To explore Jupiter’s moon Europa for signs of life, NASA/JPL developed a brand new, all-metal antenna design to survive the harch conditions.
Europa has more than twice as much liquid water as Earth’s oceans. An ocean estimated to be anywhere from 40 to 100 miles (60 to 150 kilometers) deep spans the entire moon, locked beneath an icy surface over a dozen kilometers thick. The only direct evidence for this ocean is the plumes of water that occasionally erupt through cracks in the ice, jetting as high as 200 km above the surface.
The endless, sunless, roiling ocean of Europa might sound astoundingly bleak. Yet it’s one of the most promising candidates for finding extraterrestrial life. Designing a robotic lander that can survive such harsh conditions will require rethinking all of its systems to some extent, including arguably its most important: communications. After all, even if the rest of the lander works flawlessly, if the radio or antenna breaks, the lander is lost forever.
Ultimately, when NASA’s Jet Propulsion Laboratory (JPL), where I am a senior antenna engineer, began to seriously consider a Europa lander mission, we realized that the antenna was the limiting factor. The antenna needs to maintain a direct-to-Earth link across more than 550 million miles (900 million km) when Earth and Jupiter are at their point of greatest separation. The antenna must be radiation-hardened enough to survive an onslaught of ionizing particles from Jupiter, and it cannot be so heavy or so large that it would imperil the lander during takeoff and landing. One colleague, when we laid out the challenge in front of us, called it impossible. We built such an antenna anyway—and although it was designed for Europa, it is a revolutionary enough design that we’re already successfully implementing it in future missions for other destinations in the solar system.

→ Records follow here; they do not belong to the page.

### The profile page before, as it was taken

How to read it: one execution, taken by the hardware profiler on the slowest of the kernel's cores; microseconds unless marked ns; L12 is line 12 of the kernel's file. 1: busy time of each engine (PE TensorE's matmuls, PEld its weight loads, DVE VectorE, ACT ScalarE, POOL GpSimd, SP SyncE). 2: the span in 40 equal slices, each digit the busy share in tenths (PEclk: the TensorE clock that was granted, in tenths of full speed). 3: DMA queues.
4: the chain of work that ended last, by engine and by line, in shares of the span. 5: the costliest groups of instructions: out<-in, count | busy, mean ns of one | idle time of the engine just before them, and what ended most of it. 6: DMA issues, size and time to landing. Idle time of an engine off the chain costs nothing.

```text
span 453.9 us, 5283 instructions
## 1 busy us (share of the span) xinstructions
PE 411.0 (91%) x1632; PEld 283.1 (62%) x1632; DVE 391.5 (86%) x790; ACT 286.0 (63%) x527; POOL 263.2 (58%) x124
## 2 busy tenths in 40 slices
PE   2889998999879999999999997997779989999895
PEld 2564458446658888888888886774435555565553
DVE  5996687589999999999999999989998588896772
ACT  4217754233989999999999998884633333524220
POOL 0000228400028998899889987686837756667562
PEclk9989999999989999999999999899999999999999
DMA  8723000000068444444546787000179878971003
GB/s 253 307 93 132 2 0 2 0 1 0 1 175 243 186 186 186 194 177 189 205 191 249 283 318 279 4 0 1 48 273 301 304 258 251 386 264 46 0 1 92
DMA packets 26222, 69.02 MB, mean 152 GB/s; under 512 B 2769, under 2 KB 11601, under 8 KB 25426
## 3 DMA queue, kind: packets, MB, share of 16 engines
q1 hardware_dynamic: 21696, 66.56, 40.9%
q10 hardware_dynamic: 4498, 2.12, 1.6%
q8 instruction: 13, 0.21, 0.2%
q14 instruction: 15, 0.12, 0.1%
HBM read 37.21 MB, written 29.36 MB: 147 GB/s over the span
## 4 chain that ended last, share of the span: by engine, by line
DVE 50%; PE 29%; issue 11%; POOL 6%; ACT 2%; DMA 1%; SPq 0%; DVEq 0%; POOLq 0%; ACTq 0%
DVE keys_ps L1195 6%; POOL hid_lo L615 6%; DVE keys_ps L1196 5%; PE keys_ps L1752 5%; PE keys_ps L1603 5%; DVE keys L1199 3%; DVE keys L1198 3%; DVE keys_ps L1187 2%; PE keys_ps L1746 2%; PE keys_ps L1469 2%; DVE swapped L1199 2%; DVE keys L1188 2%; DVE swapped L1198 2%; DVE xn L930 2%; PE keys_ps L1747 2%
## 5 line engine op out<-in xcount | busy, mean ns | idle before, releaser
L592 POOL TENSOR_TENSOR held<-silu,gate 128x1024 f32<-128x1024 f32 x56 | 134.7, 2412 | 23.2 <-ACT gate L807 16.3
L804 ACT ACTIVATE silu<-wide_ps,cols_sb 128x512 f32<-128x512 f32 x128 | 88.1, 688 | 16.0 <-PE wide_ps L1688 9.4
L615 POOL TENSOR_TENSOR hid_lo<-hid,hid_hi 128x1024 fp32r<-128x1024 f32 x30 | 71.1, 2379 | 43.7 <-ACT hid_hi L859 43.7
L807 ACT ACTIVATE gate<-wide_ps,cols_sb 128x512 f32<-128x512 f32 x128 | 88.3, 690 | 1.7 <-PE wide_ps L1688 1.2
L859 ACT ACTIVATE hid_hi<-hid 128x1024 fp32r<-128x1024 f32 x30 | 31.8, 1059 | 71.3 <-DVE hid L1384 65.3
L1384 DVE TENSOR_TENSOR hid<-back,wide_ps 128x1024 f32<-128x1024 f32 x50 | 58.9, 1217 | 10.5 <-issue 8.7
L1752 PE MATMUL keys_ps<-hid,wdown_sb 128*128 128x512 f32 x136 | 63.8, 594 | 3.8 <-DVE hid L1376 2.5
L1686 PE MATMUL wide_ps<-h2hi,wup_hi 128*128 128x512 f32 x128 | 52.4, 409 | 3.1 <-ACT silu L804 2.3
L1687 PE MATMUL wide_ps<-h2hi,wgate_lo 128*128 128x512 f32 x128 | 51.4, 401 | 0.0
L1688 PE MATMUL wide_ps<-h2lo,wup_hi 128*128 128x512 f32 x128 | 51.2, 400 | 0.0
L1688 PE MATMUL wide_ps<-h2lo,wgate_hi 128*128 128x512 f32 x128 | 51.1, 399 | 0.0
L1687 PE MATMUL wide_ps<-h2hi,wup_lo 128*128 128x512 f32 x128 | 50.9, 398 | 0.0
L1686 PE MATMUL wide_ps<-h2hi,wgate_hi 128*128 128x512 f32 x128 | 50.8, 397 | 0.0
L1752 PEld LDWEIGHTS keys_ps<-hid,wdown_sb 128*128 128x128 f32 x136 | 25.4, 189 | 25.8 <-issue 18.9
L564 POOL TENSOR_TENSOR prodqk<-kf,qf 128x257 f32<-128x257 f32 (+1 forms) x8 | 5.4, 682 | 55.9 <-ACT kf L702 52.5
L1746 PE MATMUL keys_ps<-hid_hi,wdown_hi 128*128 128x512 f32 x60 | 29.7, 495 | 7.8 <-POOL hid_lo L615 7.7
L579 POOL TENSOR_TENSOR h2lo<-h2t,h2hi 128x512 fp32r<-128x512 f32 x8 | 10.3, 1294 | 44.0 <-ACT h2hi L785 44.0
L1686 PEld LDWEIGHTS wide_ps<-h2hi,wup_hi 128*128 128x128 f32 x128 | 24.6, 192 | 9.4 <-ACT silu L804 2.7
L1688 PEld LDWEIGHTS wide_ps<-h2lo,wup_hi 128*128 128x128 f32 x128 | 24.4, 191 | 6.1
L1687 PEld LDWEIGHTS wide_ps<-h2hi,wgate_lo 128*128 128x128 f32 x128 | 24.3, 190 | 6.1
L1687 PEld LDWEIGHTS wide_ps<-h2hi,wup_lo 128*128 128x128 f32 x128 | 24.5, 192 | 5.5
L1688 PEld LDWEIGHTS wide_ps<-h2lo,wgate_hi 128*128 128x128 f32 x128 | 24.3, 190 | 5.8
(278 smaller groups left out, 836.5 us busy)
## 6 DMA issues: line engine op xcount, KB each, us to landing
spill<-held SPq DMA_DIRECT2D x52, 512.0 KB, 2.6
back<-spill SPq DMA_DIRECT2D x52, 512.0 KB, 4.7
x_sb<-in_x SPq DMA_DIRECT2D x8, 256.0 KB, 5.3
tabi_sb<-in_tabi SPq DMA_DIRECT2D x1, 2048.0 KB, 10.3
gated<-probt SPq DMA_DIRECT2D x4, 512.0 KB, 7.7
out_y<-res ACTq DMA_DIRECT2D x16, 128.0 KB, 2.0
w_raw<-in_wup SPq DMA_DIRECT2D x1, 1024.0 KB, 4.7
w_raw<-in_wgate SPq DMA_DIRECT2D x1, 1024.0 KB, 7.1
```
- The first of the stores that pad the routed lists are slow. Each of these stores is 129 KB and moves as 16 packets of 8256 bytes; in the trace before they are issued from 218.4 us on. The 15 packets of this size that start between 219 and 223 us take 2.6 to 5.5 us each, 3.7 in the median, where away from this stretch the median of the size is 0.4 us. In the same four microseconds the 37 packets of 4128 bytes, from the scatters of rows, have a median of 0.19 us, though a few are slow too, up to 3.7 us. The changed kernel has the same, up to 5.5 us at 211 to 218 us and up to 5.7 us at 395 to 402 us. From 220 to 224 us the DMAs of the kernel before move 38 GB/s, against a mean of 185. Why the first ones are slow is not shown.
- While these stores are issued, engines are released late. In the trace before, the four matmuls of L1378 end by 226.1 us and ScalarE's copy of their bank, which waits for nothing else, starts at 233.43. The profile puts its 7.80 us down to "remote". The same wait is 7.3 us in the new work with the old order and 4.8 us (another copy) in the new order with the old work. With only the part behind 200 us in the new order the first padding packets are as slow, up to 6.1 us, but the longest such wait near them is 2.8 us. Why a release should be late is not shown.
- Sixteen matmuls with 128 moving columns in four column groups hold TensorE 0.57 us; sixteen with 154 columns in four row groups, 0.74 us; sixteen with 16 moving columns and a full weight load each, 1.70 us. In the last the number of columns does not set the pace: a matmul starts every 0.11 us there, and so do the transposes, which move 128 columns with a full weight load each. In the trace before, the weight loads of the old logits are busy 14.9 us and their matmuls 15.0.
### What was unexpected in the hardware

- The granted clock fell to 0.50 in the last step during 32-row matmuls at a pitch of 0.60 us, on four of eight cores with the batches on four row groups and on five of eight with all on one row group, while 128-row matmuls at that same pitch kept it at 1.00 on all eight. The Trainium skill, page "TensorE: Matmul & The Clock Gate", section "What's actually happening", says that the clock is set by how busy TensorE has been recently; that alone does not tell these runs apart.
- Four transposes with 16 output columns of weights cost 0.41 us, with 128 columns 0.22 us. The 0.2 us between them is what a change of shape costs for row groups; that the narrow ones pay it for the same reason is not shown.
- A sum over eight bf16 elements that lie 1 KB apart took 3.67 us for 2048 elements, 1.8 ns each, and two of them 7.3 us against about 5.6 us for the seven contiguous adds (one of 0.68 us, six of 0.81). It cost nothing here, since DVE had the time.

The antenna cannot be large, because then the lander will be too heavy. It cannot be inefficient for the same reason, because requiring more power would necessitate bulky power systems instead. And it needs to survive exposure to a brutal amount of radiation from Jupiter. This last point requires that the antenna must be mostly, if not entirely, made out of metal, because metals are more resistant to ionizing radiation.